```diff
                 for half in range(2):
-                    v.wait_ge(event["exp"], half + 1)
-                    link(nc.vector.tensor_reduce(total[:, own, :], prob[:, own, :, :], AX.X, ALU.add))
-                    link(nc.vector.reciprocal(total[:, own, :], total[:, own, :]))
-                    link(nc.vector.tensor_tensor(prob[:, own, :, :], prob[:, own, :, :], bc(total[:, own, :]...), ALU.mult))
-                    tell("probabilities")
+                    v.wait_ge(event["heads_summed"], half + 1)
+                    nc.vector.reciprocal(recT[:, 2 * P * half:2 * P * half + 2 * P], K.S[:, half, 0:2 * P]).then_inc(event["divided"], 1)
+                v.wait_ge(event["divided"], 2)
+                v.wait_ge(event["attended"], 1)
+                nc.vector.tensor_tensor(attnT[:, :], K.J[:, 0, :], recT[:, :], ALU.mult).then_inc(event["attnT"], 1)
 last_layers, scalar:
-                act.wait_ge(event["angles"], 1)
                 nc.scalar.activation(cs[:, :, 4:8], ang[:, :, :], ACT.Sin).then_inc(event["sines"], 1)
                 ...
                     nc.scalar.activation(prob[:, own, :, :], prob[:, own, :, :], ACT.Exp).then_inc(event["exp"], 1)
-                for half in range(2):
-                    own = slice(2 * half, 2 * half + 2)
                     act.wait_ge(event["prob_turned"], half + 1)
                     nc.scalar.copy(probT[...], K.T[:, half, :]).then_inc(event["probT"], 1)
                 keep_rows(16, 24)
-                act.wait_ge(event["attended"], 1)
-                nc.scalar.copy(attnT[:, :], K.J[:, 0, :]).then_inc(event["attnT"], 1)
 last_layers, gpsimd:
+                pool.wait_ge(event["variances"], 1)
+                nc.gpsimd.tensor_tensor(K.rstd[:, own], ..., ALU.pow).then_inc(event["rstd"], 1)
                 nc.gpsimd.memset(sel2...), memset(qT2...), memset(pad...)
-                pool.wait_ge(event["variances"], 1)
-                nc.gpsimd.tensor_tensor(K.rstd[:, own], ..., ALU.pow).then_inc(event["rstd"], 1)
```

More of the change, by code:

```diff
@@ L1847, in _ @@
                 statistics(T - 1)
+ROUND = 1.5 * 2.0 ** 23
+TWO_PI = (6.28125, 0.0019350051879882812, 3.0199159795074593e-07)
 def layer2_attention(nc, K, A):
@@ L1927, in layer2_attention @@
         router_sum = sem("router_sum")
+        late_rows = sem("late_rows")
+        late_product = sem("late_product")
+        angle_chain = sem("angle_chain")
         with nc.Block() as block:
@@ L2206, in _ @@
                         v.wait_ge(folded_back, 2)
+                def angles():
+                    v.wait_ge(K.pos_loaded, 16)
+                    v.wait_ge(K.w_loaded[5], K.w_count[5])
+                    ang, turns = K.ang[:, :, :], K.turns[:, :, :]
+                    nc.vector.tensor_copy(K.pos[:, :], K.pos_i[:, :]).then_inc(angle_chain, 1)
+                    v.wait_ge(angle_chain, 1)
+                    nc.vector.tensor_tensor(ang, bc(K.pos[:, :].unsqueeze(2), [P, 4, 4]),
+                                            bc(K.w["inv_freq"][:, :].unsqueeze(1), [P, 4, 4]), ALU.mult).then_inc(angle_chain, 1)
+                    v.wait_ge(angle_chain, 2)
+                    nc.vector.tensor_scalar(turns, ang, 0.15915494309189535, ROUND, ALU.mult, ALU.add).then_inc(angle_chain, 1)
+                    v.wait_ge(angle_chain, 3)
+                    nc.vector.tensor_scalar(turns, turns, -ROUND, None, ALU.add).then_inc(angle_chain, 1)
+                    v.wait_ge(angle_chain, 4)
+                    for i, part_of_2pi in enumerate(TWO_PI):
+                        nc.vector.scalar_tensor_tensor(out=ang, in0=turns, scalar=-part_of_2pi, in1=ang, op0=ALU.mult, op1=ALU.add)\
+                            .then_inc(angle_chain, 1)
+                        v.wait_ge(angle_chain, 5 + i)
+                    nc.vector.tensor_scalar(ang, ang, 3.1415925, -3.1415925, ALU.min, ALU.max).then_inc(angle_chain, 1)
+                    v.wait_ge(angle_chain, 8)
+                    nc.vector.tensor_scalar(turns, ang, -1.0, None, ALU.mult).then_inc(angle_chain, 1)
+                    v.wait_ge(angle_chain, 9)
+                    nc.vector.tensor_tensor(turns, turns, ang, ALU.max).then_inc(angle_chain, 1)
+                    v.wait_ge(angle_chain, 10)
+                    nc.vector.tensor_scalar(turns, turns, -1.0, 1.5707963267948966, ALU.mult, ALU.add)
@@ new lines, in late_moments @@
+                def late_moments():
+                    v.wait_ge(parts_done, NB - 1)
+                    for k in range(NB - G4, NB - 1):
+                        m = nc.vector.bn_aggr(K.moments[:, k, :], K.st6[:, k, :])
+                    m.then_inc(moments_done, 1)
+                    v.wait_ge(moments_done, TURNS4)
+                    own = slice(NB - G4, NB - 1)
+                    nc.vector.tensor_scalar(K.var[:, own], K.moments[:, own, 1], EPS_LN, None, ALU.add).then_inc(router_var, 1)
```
- - - - -
Work item>
Taking the material above, report how many of its lines contain the word "ROUND". Add nothing else.

Output for this task>
3